As mobile app users navigate the App Store, they rely heavily on ratings and reviews to inform their download decisions. With the introduction of review summaries in iOS 18.4, users can now quickly grasp the overall sentiment around an app without delving into individual reviews. This innovative feature is made possible by a sophisticated AI-based system that periodically summarizes user feedback.

Challenges in Review Summarization

To ensure high-quality summaries that accurately reflect user opinions, our approach addresses several key challenges:

  • Timeliness: App reviews constantly evolve due to new releases and updates, requiring summaries to dynamically adapt to stay relevant.
  • Diversity: Reviews vary significantly in length, style, and informativeness, necessitating a system that can capture this diversity while providing both detailed and high-level insights.
  • Accuracy: Not all reviews are directly focused on the app's experience, and some may include off-topic comments, making it essential to filter out noise and produce trustworthy summaries.
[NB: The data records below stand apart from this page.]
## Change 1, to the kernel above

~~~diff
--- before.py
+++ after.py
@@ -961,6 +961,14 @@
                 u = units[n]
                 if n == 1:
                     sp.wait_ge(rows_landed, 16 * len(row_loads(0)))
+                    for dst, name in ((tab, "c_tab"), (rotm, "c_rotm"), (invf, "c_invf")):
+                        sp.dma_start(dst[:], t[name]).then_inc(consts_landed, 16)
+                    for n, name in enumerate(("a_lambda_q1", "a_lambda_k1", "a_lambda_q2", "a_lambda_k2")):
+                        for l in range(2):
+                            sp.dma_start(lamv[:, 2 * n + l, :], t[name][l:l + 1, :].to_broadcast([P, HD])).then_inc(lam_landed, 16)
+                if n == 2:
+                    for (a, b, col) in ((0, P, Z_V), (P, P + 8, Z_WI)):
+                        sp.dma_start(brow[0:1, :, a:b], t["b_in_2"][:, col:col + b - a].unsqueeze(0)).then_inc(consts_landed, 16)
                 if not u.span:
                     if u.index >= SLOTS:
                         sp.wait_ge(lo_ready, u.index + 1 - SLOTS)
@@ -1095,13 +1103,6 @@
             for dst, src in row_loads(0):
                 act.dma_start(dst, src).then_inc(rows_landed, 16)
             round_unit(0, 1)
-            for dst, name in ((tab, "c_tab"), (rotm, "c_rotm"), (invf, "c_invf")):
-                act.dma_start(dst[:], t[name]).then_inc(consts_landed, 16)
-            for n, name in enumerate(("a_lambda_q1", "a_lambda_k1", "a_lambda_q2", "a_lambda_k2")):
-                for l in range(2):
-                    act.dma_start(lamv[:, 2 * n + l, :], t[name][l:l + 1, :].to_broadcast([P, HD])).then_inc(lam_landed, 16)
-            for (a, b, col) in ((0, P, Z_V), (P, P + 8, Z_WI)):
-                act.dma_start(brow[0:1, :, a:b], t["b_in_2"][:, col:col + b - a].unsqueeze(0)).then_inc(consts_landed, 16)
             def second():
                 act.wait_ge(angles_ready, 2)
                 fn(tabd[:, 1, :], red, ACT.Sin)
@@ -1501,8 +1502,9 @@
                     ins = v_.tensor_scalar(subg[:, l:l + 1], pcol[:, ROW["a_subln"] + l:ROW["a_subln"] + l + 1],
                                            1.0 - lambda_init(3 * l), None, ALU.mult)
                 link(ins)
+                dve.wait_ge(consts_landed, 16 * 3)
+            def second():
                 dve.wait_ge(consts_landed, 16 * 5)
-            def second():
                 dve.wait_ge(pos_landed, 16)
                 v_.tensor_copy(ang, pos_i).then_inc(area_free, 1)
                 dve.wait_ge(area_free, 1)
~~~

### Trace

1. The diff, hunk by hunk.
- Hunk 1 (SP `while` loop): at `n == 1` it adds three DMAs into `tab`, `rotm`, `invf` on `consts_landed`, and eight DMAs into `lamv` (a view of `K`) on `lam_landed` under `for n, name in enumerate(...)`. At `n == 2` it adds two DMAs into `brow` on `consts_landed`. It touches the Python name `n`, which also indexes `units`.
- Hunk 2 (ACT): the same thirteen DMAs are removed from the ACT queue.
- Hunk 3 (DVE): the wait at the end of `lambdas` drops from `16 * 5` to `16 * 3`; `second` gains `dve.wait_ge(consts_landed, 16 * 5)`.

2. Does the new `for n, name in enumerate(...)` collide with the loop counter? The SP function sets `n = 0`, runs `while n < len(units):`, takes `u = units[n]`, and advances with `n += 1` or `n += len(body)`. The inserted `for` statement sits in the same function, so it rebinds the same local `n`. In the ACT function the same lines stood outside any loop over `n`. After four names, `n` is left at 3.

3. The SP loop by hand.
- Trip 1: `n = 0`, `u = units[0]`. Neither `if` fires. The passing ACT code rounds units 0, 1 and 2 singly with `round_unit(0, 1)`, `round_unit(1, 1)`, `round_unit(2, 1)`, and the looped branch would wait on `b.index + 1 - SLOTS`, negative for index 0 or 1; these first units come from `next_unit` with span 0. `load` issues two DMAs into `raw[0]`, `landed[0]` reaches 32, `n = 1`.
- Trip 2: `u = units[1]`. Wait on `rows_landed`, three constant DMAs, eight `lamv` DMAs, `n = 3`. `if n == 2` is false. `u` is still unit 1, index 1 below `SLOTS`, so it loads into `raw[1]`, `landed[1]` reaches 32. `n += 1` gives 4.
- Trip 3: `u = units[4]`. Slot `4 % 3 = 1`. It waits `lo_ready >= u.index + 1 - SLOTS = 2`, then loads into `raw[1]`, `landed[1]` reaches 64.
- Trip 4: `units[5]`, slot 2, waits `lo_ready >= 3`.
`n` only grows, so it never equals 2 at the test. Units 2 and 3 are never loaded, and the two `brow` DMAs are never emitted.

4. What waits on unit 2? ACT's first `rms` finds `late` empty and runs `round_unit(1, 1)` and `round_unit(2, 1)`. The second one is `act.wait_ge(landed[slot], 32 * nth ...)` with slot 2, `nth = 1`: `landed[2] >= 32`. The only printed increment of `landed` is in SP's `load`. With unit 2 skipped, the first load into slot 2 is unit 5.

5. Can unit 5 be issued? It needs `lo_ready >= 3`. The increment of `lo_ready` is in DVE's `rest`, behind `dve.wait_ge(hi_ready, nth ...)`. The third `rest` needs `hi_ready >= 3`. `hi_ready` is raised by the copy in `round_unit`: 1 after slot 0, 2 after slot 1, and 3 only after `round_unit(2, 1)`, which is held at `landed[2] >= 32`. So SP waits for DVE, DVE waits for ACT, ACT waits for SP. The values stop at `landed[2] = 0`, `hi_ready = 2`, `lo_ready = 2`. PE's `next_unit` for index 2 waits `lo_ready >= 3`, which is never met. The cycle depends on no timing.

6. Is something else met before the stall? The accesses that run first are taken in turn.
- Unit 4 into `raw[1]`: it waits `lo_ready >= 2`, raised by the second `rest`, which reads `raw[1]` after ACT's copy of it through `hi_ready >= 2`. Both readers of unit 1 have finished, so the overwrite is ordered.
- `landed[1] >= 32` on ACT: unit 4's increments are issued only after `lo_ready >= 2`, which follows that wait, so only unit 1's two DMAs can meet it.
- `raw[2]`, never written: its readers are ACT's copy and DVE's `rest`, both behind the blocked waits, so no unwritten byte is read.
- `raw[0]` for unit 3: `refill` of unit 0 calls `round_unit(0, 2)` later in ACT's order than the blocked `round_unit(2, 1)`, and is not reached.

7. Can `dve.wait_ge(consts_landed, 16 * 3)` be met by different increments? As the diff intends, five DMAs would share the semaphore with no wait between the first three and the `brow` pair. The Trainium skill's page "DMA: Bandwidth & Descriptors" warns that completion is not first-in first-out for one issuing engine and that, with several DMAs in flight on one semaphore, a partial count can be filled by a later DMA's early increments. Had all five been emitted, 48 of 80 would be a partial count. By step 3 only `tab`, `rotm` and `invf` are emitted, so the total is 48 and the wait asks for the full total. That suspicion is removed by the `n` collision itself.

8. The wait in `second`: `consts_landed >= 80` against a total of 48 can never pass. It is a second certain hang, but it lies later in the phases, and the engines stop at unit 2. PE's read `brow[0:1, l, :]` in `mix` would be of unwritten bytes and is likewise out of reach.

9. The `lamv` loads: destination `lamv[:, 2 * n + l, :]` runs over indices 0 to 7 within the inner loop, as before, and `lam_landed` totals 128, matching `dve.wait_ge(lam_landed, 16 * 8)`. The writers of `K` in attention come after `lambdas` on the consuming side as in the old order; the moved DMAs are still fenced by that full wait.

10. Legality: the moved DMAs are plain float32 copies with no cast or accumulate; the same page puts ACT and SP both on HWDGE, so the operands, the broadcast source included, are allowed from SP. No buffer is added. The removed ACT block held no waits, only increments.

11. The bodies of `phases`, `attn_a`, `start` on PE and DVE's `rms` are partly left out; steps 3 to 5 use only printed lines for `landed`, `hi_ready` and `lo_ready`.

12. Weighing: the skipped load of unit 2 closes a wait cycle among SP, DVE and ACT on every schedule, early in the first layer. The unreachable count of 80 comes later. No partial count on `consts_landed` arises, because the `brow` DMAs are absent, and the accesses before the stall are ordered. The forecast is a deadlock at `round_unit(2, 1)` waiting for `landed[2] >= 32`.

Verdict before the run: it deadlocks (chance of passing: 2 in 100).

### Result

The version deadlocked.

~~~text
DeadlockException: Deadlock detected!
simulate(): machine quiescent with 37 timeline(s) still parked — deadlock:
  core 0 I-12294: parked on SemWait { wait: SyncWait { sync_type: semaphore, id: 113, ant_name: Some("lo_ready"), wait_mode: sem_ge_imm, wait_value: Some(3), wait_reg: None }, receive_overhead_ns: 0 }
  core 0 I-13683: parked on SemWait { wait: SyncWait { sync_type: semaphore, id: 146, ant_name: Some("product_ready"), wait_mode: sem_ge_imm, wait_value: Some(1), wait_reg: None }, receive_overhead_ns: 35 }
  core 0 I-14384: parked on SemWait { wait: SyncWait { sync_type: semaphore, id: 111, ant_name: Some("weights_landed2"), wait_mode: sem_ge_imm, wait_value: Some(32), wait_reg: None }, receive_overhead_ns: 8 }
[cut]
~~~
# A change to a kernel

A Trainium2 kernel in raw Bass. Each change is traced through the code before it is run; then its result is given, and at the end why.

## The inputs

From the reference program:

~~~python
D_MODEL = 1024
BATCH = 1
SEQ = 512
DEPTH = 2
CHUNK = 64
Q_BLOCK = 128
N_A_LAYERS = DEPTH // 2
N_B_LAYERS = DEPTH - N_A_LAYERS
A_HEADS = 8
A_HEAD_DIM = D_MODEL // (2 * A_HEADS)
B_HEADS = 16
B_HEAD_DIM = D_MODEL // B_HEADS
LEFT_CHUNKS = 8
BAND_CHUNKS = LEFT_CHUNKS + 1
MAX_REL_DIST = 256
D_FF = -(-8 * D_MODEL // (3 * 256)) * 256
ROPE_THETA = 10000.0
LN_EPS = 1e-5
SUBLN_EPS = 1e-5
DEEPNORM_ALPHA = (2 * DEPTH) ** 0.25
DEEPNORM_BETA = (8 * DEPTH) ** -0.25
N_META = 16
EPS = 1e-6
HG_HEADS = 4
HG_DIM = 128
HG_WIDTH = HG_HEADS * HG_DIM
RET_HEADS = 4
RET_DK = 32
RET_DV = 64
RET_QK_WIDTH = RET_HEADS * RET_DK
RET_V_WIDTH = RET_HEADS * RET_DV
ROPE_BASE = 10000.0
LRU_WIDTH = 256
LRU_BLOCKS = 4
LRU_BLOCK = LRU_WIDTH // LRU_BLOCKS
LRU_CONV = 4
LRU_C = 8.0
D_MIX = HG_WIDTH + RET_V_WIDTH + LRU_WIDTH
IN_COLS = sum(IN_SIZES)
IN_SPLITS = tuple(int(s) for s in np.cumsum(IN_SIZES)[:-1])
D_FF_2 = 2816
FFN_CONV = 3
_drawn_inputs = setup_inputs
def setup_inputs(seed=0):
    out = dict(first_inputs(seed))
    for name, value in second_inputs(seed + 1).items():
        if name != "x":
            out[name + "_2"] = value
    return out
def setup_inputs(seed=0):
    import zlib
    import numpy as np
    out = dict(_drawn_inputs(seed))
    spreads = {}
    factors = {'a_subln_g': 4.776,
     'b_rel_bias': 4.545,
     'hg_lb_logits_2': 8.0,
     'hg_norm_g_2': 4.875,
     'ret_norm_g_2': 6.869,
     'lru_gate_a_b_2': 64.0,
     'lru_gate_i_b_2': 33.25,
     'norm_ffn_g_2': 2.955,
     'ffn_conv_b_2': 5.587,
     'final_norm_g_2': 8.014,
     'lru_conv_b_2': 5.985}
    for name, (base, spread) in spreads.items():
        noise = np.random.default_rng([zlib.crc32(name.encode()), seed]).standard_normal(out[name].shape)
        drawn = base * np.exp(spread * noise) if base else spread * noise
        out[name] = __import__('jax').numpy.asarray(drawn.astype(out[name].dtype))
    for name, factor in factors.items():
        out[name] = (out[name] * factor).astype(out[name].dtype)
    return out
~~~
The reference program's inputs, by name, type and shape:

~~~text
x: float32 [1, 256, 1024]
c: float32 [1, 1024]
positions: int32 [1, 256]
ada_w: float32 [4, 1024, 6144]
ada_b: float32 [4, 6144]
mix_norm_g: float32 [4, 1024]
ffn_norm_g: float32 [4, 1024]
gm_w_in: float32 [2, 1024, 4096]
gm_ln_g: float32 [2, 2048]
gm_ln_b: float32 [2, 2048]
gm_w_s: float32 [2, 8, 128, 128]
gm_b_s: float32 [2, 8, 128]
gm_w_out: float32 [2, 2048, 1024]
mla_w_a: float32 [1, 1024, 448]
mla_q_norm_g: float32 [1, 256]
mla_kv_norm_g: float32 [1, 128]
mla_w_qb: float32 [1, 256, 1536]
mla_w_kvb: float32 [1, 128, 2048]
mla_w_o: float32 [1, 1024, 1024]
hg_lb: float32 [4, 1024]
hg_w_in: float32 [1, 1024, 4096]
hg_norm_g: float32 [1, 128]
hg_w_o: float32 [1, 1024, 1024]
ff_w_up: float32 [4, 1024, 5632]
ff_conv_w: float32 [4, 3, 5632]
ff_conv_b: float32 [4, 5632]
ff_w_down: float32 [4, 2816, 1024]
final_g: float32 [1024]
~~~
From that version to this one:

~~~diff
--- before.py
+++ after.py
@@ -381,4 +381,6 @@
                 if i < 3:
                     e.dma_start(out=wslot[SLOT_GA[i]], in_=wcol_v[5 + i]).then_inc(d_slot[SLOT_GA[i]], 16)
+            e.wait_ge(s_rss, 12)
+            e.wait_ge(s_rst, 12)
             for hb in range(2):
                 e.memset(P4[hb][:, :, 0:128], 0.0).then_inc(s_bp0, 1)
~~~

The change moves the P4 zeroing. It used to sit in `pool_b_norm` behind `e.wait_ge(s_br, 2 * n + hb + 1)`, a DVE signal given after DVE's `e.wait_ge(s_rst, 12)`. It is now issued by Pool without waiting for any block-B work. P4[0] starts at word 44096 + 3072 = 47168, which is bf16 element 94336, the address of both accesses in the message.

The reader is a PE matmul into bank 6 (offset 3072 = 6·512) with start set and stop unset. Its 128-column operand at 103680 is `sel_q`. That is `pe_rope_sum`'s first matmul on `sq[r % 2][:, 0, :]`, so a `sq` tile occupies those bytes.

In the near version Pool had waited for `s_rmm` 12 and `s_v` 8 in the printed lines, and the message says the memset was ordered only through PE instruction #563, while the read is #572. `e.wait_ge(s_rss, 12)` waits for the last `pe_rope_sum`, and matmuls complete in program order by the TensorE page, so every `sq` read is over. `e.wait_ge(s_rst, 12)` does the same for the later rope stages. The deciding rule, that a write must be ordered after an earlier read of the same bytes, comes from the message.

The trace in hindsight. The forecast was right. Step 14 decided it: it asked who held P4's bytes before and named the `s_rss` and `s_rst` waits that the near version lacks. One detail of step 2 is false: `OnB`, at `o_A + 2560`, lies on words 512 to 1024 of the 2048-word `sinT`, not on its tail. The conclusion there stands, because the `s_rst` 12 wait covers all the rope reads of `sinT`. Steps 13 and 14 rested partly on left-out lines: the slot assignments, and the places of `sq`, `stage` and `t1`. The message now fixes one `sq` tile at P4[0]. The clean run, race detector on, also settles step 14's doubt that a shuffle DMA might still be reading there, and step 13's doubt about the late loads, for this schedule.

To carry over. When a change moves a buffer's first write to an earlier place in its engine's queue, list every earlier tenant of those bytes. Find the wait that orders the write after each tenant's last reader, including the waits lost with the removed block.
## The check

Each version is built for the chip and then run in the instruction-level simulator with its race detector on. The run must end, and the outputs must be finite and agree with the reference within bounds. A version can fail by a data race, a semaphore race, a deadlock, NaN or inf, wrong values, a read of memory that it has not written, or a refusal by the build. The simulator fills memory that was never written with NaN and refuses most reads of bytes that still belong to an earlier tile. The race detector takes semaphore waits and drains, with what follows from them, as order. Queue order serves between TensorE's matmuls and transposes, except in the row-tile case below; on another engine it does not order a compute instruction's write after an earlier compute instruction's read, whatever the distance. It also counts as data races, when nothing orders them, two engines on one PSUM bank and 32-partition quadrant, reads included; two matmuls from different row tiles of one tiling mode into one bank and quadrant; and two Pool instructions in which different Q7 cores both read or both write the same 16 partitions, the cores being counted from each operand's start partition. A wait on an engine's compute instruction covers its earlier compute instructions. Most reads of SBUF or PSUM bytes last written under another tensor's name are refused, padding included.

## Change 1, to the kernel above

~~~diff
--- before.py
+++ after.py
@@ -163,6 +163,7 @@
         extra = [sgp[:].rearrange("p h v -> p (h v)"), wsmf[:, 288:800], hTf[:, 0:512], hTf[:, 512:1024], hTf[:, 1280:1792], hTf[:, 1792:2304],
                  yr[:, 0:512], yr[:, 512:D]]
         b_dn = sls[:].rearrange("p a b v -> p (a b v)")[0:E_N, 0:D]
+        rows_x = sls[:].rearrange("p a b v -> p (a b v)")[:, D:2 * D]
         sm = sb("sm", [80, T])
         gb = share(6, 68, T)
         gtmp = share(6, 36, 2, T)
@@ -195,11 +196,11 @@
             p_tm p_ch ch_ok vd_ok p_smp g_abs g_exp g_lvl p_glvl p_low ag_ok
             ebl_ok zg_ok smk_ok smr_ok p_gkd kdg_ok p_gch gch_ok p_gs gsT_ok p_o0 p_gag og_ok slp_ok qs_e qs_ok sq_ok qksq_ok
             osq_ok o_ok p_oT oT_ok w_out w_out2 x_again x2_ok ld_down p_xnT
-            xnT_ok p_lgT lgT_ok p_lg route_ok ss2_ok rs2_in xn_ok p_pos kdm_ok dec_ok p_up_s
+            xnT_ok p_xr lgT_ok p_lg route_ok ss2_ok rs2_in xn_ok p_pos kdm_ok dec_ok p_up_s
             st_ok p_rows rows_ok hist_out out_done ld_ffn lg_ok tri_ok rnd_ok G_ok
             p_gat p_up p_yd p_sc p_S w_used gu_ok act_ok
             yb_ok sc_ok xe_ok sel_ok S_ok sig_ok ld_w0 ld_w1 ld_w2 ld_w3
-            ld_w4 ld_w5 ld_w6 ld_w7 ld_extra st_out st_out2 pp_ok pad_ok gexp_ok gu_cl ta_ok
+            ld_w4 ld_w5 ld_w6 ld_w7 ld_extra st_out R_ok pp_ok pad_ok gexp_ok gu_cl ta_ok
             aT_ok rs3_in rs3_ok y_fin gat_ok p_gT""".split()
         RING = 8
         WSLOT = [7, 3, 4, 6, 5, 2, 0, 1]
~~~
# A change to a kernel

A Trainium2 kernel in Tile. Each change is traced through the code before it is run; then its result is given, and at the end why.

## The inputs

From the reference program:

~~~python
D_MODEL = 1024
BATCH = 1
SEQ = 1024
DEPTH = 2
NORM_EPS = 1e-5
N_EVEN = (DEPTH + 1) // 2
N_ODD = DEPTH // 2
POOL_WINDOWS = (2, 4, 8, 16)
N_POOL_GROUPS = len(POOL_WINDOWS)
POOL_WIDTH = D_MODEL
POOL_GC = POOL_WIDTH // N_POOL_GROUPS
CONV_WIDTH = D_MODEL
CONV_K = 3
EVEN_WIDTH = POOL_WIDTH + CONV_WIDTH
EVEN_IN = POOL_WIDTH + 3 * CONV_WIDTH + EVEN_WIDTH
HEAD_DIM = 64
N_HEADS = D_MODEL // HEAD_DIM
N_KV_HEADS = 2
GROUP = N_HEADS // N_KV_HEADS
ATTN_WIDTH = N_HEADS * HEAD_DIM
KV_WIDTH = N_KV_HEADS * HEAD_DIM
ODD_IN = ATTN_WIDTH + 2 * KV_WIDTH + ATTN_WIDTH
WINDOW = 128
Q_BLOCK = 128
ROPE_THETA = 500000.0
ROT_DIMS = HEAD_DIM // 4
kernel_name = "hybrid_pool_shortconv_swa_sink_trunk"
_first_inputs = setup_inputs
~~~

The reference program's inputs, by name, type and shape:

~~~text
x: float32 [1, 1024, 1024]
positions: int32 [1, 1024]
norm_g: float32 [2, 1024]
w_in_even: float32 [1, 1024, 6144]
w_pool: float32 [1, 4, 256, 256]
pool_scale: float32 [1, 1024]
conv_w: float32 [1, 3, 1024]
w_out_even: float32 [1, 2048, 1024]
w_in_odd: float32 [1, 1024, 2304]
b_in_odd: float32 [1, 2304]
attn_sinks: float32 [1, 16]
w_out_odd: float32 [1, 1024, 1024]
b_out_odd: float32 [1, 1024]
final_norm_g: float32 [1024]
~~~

LLM-Based Review Summarization Model

To overcome these challenges, we developed a robust approach that leverages generative AI. Our system consists of three primary modules:

  1. Insight Extraction: We fine-tuned an LLM with LoRA adapters to efficiently distill each review into key insights, capturing specific aspects and sentiments.
  2. Dynamic Topic Modeling: Another fine-tuned language model helps group similar themes from user reviews and identify the most prominent topics discussed, while avoiding a fixed taxonomy.
  3. Topic & Insight Selection: A set of topics is automatically selected for summarization, prioritizing topic popularity and incorporating additional criteria to ensure balance, relevance, helpfulness, and freshness.

Summary Generation

The selected insights are then used by a third LLM fine-tuned with LoRA adapters to generate a summary tailored to the desired length, style, voice, and composition. We fine-tuned this model using reference summaries written by human experts and continued fine-tuning through preference alignment and Direct Preference Optimization.

Evaluation

To assess the effectiveness of our approach, sample summaries were reviewed by human raters using four criteria: Safety, Groundedness, Composition, and Helpfulness. Each summary was evaluated for its ability to faithfully represent the input reviews, adhere to Apple's voice and style, and assist users in making informed download or purchase decisions.

By harnessing the power of AI in mobile apps, our review summarization system has revolutionized the App Store experience, providing users with a more efficient and effective way to discover new apps that meet their needs.